Alhamdulillah
Yang Selalu Mengucap, "Alhamdulillah."
Bukan pada soal berapa, tetapi soal rasa yang memenuhi rongga dada yang menuntun hati dan lisan untuk selalu mengucap kata sebagai rasa syukur atas nikmat yang tersaji dalam berbagai rupa.
Matahari tak terlalu terik dan tak ada juga awan menyapa, langit yang membentang tampak cerah sehingga tercipta suasana bersahabat untuk segala aktivitas bagi mereka yang dianugerahi raga yang bugar.
Di belakang sebuah gedung anak-anak berkerumun membeli jualan seorang bapak yang sejak tadi pagi-pagi mengatur jualannya. Guratan rasa syukur terpancar dari wajahnya melalui lisannya yang selalu terucap kalimat, "Alhamdulillah." pada setiap sodoran uang yang ia dapatkan.
Allah menggerakkan kaki ini untuk berjalan mendekat dan membelanjakan sebagian rezeki kepadanya. Antrian anak-anak belum usai. Anak berikutnya maju menyodorkan uang Rp 2000. Terlontar lagi kalimat, "Alhamdulillah."
Kemudian anak berikutnya lagi menyodorkan uang Rp 1000, "Alhamdulillah." Kalimat yang terucap lagi saat menerima uang itu. Hingga akhir setiap kali pembeli membayar, dia selalu menerima dengan iringan kalimat, "Alhamdulillah."
Rasanya merinding tiap kali ucapan kalimat itu terdengar dari lisannya. Ucapan atas segala yang ia dapatkan meski nilainya terlihat kecil dari pandangan manusia, tetapi bernilai berbeda karena rasa penerimaannya.
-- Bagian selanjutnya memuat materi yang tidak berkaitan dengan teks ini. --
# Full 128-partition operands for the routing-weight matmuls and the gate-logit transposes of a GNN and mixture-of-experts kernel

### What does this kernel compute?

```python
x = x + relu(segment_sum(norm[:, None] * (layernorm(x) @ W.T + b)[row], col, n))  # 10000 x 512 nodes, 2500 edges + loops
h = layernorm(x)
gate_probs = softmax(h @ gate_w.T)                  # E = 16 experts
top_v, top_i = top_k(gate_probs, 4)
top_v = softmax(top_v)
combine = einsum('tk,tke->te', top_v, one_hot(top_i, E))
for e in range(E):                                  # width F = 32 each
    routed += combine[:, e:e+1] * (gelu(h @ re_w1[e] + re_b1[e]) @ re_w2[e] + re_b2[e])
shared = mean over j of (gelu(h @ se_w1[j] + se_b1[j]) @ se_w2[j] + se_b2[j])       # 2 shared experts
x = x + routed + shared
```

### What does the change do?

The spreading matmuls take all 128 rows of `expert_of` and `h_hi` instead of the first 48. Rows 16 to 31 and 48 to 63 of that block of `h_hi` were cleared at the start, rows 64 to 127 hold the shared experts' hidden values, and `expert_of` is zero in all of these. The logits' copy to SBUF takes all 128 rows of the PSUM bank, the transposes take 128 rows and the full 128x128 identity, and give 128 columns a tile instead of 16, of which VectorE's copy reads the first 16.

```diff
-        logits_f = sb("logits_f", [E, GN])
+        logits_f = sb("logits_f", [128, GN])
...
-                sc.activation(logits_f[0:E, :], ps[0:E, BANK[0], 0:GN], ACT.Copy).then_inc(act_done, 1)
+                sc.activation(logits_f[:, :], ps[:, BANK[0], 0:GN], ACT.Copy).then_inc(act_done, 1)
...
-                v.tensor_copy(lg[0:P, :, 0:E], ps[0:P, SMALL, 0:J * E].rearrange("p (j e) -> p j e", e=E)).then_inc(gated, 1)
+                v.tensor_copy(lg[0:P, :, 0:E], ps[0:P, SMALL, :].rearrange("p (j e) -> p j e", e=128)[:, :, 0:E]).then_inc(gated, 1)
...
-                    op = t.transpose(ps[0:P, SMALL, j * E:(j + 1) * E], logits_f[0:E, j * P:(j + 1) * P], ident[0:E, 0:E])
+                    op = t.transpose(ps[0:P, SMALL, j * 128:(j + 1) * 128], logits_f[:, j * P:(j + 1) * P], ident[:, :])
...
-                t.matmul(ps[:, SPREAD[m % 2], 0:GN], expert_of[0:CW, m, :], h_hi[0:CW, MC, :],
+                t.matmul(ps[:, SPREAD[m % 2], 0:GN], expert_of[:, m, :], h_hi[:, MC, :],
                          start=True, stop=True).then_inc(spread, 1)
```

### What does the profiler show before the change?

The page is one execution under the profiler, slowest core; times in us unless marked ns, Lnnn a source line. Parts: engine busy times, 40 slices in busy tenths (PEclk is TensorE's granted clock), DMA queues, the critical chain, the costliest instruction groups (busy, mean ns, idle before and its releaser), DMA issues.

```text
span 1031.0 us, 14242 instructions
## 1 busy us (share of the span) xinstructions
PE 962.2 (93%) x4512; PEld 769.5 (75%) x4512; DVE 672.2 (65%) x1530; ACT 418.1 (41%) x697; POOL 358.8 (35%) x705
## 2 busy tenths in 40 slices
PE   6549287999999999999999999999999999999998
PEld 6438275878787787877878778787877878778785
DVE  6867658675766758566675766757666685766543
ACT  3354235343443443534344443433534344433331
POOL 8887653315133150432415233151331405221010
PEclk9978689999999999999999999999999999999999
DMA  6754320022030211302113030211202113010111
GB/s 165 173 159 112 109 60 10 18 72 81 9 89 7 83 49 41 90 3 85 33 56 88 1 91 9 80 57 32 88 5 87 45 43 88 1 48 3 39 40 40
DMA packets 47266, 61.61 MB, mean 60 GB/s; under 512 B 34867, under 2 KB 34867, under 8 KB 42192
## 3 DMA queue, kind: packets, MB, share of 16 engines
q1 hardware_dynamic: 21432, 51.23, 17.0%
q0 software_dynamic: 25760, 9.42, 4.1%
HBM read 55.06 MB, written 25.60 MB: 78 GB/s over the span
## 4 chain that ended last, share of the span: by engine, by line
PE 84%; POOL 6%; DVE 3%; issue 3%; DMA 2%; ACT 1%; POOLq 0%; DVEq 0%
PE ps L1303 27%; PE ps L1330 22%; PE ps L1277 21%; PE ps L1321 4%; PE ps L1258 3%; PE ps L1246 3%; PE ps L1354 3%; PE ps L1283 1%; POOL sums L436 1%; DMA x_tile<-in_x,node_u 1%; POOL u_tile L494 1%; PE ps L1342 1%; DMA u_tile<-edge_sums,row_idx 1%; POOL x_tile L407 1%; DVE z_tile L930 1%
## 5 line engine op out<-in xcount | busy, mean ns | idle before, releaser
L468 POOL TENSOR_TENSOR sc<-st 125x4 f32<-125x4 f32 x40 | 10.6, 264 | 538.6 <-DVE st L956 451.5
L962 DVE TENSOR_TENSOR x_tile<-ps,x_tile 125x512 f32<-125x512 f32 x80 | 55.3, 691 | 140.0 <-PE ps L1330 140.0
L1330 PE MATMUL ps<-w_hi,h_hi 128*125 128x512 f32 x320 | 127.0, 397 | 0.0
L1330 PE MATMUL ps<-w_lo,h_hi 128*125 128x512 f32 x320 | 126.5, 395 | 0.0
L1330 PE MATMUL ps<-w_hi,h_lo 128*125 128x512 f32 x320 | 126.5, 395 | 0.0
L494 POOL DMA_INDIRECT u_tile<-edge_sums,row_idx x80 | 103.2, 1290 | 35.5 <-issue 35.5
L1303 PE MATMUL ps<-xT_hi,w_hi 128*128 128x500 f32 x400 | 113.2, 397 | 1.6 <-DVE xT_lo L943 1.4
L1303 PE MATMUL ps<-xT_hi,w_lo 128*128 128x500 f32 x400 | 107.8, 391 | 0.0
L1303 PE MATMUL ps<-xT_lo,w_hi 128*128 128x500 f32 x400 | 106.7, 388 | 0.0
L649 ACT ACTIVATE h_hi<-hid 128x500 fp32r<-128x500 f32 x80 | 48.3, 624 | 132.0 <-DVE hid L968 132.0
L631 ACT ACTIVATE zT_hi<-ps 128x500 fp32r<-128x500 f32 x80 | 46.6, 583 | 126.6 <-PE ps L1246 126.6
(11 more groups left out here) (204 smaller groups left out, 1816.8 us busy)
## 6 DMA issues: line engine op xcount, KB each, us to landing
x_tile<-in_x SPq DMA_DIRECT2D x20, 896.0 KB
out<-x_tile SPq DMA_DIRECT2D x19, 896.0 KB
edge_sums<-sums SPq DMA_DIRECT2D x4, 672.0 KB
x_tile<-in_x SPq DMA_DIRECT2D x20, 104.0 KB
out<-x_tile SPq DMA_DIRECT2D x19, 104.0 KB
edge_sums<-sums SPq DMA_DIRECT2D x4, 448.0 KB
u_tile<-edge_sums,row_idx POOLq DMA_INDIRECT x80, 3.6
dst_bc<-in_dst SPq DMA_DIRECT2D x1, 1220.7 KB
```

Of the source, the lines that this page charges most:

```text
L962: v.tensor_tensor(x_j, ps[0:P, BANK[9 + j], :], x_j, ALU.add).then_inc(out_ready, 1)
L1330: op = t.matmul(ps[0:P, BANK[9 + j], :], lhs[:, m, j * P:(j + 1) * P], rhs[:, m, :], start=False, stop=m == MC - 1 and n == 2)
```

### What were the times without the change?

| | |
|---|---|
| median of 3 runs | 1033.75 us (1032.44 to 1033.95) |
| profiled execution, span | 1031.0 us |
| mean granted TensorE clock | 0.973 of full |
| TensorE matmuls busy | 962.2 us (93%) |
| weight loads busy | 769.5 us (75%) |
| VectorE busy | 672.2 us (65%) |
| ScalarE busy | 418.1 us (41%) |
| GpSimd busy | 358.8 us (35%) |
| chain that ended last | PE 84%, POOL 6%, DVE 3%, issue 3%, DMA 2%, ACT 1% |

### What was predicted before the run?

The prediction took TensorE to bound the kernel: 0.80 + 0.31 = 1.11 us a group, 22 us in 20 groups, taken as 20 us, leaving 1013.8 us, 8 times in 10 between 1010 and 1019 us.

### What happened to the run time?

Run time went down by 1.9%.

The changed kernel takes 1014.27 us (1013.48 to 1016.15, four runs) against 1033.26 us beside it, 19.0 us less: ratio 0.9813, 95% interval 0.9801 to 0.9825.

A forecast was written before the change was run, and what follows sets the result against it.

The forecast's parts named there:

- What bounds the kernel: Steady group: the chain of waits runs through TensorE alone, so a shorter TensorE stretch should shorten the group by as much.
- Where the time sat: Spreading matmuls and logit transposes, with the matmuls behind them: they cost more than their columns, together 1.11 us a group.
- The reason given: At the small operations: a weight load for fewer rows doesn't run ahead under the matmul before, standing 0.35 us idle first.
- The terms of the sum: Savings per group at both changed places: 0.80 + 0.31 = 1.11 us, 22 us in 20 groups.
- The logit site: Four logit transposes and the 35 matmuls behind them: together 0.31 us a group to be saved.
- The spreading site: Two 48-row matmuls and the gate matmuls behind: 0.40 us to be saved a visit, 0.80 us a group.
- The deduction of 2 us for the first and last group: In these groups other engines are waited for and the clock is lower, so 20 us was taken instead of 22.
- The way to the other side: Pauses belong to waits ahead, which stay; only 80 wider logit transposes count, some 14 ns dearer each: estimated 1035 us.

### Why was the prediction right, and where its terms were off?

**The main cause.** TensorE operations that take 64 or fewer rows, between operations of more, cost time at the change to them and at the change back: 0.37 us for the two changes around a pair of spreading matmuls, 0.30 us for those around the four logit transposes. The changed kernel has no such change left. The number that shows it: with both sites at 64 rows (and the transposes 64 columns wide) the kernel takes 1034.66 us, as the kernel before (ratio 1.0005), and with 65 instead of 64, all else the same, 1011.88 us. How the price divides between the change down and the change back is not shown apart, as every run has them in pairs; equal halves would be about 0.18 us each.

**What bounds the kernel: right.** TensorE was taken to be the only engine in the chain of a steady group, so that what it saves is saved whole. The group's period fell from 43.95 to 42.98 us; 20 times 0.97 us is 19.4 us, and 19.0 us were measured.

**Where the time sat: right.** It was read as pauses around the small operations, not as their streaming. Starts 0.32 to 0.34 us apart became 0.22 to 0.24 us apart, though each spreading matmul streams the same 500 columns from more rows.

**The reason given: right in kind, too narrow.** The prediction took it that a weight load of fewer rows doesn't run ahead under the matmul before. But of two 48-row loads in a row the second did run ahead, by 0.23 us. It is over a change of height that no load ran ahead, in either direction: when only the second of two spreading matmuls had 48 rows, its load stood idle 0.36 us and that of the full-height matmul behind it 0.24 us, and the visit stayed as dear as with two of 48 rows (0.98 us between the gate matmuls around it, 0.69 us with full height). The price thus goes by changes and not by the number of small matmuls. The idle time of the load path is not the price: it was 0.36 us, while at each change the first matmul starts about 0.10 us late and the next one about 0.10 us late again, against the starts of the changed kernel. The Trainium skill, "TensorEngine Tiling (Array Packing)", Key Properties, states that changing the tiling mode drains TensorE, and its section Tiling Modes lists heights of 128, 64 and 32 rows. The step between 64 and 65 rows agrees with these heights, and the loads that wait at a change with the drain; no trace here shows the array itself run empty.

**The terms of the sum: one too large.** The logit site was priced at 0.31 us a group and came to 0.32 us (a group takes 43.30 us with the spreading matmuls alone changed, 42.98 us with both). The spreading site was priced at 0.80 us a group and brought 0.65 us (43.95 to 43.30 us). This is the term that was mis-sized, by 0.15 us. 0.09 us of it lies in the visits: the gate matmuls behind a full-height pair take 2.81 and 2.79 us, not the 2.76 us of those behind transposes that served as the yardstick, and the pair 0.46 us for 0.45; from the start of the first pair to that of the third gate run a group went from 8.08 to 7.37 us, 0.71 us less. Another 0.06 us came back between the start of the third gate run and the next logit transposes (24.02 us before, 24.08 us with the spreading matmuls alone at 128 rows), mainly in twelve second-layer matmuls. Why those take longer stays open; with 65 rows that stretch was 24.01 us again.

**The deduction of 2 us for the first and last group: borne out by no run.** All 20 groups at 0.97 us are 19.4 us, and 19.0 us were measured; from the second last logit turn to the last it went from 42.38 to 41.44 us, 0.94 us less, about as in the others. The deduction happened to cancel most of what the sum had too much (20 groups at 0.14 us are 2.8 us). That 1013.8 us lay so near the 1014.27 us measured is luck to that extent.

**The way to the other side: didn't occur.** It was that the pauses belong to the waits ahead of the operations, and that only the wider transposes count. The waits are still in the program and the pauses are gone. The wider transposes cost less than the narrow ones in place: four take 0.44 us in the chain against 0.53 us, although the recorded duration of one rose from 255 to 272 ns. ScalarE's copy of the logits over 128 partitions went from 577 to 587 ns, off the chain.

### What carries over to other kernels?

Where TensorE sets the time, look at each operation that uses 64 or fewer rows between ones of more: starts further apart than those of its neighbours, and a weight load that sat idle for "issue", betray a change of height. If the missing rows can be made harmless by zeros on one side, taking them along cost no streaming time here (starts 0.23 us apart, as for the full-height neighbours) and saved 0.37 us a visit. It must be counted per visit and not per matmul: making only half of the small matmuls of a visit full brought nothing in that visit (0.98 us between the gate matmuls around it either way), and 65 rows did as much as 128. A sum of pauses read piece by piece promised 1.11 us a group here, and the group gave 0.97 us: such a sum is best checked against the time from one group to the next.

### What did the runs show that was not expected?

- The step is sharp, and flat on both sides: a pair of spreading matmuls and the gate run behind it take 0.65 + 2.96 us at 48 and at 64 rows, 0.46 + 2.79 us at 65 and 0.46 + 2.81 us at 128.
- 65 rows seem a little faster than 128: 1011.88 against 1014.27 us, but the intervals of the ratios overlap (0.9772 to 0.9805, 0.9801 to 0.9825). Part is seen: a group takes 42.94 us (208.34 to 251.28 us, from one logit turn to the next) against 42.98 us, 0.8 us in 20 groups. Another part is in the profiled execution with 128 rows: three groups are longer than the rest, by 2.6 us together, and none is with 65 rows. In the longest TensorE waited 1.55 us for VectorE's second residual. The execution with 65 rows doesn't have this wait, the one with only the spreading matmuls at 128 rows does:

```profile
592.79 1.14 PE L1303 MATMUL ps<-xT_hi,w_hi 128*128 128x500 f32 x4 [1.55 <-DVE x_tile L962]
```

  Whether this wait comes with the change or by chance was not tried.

Memang segalanya telah terjamin, tetapi cara menjemputnya adalah pilihan.
Rasa penerimaan yang begitu lapang ini rupanya tak sebanding dengan penerimaan seorang sahabat mulia yang bernama Abu Qilabah. Dari orang-orang terdahulu kita belajar tentang kemuliaan menghamba.
Dari negeri Mesir pada masa itu. Seorang sahabat bernama Abdullah bin Muhammad melihat sebuah tenda, kemudian ia masuk untuk melihat apa yang ada di dalam. Didapatinya seorang laki-laki tidak biasa yang bernama Abu Qilabah.
Kondisinya sedang berbaring, kaki dan tangannya buntung, telinganya sulit mendengar, matanya buta, dan tidak ada yang tersisa selain lisannya untuk berbicara. Lisan yang selalu mengucapkan kalimat, “ Segala puji bagi Allah yg melebihkanku di atas banyak manusia."
Rasa penasaran menghampiri Abdullah bin Muhammad, kemudian lantas dia bertanya, "Wahai saudaraku, nikmat yang mana kamu syukuri?"
"Wahai saudaraku, diamlah. Demi Allah, seandainya Allah datangkan lautan, niscaya laut tersebut akan menenggelamkanku atau gunung api yang pasti aku akan terbakar atau dijatuhkan langit kepadaku yang pasti akan meremukkanku. Aku tidak akan mengatakan apapun kecuali rasa syukur," jawab Abu Qilabah.
Sekali lagi Abdullah bin Muhammad bertanya, "Wahai saudaraku, engkau bersyukur atas apa? Kudengar kau mengulang-ulang perkataan, “ Segala puji bagi Allah yang melebihkanku di atas banyak manusia. Demi Allah, apa kelebihan yang diberikan-Nya kepadamu, sedangkan engkau buta, miskin, buntung kedua tanganmu, dan sebatang kara pula?”
"Bukankah Allah telah memberikan pendengaran yang bisa kupakai untuk mendengar azan, lisan yang bisa kupakai untuk berdzikir dan mengutarakan keinginanku," jawabnya.
Jawaban menggetarkan dari seseorang yang memiliki iman telah mengakar kuat dalam dadanya.